**Prompt**
For the material below, return exactly the lines starting at the one holding "one-hot head columns." and ending at the one holding "4. Is the arithmetic", counting both as part of the range.
========================================
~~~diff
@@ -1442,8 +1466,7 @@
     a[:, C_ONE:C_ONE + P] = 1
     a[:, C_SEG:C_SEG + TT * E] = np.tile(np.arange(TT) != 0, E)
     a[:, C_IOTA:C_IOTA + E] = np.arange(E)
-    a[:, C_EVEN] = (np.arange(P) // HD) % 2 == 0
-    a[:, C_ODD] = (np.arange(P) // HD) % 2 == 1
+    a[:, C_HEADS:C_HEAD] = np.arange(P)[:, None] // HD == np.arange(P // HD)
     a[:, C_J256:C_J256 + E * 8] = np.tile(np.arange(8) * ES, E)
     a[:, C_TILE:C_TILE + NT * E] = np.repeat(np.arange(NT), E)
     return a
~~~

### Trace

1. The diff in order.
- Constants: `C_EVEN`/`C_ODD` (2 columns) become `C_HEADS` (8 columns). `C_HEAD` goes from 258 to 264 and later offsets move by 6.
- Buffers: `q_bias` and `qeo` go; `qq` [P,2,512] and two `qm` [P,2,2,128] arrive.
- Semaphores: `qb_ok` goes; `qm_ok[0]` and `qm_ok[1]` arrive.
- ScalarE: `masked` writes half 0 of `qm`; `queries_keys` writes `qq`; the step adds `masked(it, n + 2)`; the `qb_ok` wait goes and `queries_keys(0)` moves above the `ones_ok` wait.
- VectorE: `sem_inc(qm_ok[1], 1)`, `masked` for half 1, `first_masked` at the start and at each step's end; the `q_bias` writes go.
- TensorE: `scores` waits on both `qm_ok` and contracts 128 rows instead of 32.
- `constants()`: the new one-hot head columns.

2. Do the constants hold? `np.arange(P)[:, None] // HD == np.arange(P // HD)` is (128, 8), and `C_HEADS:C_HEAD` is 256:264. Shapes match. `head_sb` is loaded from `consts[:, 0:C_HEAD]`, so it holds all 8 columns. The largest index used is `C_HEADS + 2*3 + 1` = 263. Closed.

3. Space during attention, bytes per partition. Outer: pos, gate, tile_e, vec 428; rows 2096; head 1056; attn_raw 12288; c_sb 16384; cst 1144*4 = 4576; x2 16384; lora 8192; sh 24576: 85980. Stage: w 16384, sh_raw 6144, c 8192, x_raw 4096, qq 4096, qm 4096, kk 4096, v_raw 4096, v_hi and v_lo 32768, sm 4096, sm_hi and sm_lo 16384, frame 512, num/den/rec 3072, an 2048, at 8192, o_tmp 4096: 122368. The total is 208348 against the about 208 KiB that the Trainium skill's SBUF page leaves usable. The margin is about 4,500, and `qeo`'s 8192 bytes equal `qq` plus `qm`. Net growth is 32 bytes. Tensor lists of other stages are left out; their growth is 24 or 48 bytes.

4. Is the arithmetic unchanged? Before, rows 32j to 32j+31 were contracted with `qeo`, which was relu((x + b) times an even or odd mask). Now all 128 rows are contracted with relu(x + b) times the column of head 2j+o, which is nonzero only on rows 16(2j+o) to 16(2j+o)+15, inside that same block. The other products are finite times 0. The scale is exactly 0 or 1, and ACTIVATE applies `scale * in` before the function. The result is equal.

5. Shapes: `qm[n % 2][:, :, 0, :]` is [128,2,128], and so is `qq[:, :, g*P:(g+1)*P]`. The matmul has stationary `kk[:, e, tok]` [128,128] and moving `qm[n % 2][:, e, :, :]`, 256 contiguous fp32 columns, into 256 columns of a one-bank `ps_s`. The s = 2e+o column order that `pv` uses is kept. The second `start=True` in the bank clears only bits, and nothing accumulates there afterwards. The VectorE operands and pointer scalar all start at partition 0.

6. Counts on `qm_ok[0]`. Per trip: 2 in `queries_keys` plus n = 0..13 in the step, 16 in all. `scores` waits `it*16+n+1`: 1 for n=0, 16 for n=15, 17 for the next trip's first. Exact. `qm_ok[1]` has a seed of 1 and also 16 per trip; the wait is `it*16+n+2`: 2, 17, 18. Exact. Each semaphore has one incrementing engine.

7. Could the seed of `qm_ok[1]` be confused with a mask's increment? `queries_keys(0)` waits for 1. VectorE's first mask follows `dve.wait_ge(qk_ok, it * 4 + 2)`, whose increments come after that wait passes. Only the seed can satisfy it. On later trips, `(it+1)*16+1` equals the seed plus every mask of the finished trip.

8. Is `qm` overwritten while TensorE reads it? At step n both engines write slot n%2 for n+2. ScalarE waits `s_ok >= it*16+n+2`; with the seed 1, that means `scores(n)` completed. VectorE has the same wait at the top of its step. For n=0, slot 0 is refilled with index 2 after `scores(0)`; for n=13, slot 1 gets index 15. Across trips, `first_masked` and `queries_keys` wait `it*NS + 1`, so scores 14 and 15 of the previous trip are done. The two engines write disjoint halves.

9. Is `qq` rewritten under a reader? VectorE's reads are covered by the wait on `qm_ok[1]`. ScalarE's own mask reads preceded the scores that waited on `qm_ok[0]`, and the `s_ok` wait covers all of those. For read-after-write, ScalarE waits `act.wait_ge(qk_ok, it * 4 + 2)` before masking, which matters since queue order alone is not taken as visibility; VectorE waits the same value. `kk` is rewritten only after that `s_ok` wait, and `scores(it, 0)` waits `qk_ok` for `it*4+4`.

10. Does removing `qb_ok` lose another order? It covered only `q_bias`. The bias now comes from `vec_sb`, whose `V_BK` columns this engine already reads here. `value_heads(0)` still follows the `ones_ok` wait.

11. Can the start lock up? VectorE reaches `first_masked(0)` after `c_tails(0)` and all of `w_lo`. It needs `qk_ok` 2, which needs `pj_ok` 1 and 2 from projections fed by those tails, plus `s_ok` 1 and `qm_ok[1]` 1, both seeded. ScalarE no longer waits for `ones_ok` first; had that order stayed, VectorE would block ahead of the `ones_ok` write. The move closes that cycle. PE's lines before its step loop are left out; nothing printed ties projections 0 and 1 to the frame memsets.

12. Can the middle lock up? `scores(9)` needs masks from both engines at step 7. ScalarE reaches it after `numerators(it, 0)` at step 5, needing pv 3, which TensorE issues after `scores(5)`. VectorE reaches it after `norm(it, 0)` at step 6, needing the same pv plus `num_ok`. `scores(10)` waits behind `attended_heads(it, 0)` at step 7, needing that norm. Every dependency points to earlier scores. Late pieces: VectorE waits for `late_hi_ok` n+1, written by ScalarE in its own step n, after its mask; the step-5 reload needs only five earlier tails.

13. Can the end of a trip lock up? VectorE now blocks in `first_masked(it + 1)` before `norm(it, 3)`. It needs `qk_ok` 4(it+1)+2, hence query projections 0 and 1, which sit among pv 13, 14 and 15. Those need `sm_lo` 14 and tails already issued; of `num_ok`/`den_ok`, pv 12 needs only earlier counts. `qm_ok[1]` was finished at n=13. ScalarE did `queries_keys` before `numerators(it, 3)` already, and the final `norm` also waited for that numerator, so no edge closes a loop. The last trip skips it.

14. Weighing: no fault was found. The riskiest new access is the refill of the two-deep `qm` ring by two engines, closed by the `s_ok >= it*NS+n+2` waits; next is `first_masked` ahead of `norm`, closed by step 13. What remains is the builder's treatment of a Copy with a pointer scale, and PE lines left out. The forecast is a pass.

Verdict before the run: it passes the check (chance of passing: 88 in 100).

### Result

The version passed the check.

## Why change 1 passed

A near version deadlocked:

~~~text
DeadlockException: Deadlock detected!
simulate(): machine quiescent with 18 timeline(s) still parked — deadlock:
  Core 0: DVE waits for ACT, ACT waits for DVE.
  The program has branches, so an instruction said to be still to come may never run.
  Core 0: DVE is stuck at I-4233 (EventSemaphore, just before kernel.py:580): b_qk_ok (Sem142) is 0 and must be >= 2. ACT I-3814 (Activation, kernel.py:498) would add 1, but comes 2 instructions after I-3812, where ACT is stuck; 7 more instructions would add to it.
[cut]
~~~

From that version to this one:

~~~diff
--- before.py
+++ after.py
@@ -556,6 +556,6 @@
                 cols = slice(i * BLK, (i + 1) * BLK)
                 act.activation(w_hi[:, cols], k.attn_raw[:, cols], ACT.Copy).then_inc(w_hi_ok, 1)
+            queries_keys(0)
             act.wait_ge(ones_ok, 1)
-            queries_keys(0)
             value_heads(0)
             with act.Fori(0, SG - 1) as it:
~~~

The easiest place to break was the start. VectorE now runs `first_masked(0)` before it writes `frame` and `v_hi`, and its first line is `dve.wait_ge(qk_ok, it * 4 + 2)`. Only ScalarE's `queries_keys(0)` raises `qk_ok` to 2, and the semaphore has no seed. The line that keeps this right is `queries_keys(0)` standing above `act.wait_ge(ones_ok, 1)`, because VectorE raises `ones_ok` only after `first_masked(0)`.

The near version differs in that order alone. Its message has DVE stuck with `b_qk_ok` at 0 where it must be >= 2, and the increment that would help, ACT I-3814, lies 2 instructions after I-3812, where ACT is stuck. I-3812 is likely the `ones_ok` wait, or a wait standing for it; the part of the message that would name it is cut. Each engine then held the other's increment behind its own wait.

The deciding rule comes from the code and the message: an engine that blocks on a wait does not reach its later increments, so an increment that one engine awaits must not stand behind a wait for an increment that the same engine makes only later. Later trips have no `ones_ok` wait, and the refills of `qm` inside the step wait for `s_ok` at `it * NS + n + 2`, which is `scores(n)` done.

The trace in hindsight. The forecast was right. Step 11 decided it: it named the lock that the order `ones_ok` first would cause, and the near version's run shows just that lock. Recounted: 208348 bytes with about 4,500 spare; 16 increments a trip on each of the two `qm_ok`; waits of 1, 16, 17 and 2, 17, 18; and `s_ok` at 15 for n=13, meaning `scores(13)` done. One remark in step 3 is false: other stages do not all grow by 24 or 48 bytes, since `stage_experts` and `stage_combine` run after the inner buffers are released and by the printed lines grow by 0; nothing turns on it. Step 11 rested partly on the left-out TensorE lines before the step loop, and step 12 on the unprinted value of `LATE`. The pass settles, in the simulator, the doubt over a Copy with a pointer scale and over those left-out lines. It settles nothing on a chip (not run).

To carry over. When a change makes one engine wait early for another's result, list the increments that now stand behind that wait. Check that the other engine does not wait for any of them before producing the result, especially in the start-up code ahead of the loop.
========================================
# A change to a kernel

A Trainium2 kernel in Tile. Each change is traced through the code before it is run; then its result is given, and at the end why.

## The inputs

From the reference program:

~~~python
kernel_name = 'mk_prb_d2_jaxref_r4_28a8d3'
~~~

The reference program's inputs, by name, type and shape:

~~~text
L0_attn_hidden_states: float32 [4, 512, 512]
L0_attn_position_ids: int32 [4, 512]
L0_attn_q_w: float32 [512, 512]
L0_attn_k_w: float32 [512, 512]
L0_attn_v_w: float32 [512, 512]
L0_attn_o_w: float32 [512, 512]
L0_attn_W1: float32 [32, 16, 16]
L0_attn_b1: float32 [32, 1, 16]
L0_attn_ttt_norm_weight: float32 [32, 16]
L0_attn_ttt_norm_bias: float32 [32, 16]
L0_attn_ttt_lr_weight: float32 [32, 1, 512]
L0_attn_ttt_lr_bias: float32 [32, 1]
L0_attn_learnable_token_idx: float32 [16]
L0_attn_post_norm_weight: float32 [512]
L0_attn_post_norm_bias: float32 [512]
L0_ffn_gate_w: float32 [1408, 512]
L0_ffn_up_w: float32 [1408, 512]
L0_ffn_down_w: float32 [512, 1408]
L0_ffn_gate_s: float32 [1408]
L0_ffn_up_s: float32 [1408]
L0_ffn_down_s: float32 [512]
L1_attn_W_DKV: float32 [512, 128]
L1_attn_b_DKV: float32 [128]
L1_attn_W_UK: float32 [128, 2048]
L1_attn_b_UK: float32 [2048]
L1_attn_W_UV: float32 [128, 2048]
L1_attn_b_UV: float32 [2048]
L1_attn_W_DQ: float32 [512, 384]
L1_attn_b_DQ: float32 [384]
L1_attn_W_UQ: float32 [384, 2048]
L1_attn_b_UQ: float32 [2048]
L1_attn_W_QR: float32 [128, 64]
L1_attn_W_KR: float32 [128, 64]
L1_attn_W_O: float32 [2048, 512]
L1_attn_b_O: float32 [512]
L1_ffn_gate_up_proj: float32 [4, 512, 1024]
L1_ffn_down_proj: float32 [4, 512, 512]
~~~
========================================
**Answer section**
- `constants()`: the new one-hot head columns.

2. Do the constants hold? `np.arange(P)[:, None] // HD == np.arange(P // HD)` is (128, 8), and `C_HEADS:C_HEAD` is 256:264. Shapes match. `head_sb` is loaded from `consts[:, 0:C_HEAD]`, so it holds all 8 columns. The largest index used is `C_HEADS + 2*3 + 1` = 263. Closed.

3. Space during attention, bytes per partition. Outer: pos, gate, tile_e, vec 428; rows 2096; head 1056; attn_raw 12288; c_sb 16384; cst 1144*4 = 4576; x2 16384; lora 8192; sh 24576: 85980. Stage: w 16384, sh_raw 6144, c 8192, x_raw 4096, qq 4096, qm 4096, kk 4096, v_raw 4096, v_hi and v_lo 32768, sm 4096, sm_hi and sm_lo 16384, frame 512, num/den/rec 3072, an 2048, at 8192, o_tmp 4096: 122368. The total is 208348 against the about 208 KiB that the Trainium skill's SBUF page leaves usable. The margin is about 4,500, and `qeo`'s 8192 bytes equal `qq` plus `qm`. Net growth is 32 bytes. Tensor lists of other stages are left out; their growth is 24 or 48 bytes.

4. Is the arithmetic unchanged? Before, rows 32j to 32j+31 were contracted with `qeo`, which was relu((x + b) times an even or odd mask). Now all 128 rows are contracted with relu(x + b) times the column of head 2j+o, which is nonzero only on rows 16(2j+o) to 16(2j+o)+15, inside that same block. The other products are finite times 0. The scale is exactly 0 or 1, and ACTIVATE applies `scale * in` before the function. The result is equal.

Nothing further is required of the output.